* **Your goal**
Pick each line containing "None" out of the records.

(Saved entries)

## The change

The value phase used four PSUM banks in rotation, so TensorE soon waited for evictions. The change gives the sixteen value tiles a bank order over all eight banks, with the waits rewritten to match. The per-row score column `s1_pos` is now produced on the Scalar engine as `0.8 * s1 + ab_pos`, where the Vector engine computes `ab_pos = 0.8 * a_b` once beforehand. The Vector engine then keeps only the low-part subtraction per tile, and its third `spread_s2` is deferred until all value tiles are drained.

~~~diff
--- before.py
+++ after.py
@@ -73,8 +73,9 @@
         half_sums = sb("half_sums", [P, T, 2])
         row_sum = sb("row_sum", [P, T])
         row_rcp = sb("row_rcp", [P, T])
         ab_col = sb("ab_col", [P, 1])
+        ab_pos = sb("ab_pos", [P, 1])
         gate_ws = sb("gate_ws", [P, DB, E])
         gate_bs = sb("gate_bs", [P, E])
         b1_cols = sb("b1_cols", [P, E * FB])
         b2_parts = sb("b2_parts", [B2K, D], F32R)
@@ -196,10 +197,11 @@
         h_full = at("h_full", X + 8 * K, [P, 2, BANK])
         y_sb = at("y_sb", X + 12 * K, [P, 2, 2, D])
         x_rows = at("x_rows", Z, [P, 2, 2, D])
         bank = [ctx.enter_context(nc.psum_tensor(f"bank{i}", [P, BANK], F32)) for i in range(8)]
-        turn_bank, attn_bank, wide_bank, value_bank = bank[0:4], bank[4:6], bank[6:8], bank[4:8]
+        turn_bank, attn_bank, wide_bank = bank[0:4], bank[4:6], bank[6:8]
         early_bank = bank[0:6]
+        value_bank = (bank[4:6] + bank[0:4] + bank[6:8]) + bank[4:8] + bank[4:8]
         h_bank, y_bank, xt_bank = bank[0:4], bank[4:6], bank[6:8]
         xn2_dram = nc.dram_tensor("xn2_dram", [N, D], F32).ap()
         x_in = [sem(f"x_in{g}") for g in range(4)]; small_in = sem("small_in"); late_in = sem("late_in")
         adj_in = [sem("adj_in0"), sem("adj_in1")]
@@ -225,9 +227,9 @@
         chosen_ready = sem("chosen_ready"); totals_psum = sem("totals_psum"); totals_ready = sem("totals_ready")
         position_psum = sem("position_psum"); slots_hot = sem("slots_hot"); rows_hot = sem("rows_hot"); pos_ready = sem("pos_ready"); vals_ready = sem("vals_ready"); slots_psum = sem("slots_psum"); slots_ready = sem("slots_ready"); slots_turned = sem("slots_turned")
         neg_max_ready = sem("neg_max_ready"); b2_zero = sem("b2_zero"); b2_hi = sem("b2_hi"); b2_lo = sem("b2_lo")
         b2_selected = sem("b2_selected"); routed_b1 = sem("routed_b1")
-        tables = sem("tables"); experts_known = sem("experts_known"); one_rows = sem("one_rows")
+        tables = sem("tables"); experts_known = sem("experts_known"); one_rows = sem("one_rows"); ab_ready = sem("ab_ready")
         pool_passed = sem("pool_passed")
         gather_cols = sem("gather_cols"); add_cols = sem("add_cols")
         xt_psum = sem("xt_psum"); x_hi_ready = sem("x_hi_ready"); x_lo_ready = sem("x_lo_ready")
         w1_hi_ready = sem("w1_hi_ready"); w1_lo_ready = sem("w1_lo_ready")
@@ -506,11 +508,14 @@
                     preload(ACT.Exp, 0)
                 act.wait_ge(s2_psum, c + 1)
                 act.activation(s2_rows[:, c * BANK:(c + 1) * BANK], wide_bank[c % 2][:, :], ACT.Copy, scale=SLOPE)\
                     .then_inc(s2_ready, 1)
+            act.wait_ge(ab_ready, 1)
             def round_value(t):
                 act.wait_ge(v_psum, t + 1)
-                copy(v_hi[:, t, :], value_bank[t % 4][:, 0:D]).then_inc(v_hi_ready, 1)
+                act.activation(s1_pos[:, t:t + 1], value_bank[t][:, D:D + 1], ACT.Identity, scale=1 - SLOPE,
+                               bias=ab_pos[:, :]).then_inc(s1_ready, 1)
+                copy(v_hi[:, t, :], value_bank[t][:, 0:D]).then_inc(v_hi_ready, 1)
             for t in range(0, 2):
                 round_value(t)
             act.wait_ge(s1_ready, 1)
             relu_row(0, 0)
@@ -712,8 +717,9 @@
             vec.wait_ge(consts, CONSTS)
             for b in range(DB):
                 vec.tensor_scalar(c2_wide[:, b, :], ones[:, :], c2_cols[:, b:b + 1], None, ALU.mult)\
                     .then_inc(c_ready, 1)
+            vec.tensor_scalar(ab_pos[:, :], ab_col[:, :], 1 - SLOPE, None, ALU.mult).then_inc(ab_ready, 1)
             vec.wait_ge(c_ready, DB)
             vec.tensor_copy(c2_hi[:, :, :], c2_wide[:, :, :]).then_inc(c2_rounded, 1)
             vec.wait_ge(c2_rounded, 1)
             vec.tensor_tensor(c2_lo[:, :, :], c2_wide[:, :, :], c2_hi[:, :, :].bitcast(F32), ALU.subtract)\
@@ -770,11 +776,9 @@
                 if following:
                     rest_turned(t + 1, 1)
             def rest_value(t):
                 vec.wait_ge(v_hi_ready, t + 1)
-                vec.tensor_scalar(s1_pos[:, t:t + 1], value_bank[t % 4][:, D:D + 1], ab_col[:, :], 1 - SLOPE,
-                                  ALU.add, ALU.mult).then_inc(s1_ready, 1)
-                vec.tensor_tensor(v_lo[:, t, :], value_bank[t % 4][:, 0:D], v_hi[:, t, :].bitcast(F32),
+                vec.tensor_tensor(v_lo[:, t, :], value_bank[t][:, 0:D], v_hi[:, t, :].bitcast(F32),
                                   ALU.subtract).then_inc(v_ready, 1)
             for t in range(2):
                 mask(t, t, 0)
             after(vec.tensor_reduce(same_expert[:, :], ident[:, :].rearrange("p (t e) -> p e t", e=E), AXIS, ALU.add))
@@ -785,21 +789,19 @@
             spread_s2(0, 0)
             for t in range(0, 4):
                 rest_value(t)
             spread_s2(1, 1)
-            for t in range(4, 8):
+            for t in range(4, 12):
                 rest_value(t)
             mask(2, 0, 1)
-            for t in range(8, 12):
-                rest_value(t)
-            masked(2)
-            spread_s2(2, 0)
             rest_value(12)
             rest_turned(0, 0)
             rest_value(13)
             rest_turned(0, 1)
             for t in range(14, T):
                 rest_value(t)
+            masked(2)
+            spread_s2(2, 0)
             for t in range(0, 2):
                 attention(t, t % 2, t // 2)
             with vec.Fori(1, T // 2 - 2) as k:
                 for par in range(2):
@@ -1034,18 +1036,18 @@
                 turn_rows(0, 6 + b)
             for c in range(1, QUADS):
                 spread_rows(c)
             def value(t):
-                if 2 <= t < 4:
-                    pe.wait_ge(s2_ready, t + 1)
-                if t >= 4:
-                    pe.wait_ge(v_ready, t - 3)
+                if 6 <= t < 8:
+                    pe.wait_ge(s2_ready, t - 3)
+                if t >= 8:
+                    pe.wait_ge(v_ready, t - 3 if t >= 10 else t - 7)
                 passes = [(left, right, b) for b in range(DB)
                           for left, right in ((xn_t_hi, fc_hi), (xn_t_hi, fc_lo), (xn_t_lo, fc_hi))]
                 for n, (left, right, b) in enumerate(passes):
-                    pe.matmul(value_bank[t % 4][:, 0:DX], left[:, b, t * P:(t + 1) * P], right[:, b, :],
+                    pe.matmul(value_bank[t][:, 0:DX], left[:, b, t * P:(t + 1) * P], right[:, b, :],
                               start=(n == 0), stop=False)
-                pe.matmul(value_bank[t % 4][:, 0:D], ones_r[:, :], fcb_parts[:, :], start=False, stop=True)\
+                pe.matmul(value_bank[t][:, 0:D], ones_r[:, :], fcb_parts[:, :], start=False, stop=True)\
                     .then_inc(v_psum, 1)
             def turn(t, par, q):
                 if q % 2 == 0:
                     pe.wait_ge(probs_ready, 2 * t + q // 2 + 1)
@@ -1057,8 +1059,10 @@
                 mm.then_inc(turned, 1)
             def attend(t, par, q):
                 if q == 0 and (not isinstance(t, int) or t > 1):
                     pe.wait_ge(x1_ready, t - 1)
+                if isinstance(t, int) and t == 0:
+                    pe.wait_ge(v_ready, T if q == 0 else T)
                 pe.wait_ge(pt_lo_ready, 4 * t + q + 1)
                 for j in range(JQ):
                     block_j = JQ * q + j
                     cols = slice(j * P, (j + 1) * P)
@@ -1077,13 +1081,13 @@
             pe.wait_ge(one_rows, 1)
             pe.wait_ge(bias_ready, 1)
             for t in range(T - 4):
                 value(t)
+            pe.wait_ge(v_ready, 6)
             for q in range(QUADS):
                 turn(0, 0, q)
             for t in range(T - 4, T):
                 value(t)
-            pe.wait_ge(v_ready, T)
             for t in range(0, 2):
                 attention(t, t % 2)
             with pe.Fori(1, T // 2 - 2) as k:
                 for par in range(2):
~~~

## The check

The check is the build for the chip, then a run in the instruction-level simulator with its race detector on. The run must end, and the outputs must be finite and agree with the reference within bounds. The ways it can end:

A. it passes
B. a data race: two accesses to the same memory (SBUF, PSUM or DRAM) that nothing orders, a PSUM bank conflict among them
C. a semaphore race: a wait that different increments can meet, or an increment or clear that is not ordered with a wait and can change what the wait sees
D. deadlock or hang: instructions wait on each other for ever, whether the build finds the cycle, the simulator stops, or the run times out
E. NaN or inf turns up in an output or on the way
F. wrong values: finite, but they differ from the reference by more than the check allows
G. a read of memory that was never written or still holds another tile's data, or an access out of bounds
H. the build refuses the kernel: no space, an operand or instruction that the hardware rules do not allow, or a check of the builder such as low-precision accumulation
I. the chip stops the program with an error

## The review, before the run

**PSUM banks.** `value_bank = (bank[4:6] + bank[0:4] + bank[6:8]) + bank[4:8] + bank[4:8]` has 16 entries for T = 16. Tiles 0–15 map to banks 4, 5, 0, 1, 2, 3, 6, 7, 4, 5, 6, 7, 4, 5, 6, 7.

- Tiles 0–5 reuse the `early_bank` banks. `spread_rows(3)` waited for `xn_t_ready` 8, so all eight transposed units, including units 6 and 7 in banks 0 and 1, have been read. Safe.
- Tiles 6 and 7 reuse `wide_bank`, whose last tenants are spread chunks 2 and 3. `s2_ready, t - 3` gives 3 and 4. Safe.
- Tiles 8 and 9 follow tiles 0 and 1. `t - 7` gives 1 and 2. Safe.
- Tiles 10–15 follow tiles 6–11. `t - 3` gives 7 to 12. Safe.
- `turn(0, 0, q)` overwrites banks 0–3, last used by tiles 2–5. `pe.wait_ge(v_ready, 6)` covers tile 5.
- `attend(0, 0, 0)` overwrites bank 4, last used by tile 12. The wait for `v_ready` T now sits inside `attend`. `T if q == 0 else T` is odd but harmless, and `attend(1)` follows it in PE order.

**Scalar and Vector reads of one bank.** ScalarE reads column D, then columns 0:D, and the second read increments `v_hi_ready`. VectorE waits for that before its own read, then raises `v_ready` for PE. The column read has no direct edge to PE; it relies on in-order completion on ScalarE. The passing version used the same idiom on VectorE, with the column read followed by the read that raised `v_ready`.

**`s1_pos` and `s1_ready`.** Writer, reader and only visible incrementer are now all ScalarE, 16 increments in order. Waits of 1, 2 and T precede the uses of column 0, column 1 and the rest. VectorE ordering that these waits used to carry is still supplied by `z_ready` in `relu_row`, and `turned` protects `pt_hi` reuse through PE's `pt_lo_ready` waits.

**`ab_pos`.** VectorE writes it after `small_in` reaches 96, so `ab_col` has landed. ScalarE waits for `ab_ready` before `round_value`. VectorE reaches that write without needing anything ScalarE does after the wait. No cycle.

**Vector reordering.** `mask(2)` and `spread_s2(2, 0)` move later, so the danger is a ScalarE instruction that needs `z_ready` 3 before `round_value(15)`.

* **Answer to this task**
                 vec.tensor_scalar(c2_wide[:, b, :], ones[:, :], c2_cols[:, b:b + 1], None, ALU.mult)\
+            vec.tensor_scalar(ab_pos[:, :], ab_col[:, :], 1 - SLOPE, None, ALU.mult).then_inc(ab_ready, 1)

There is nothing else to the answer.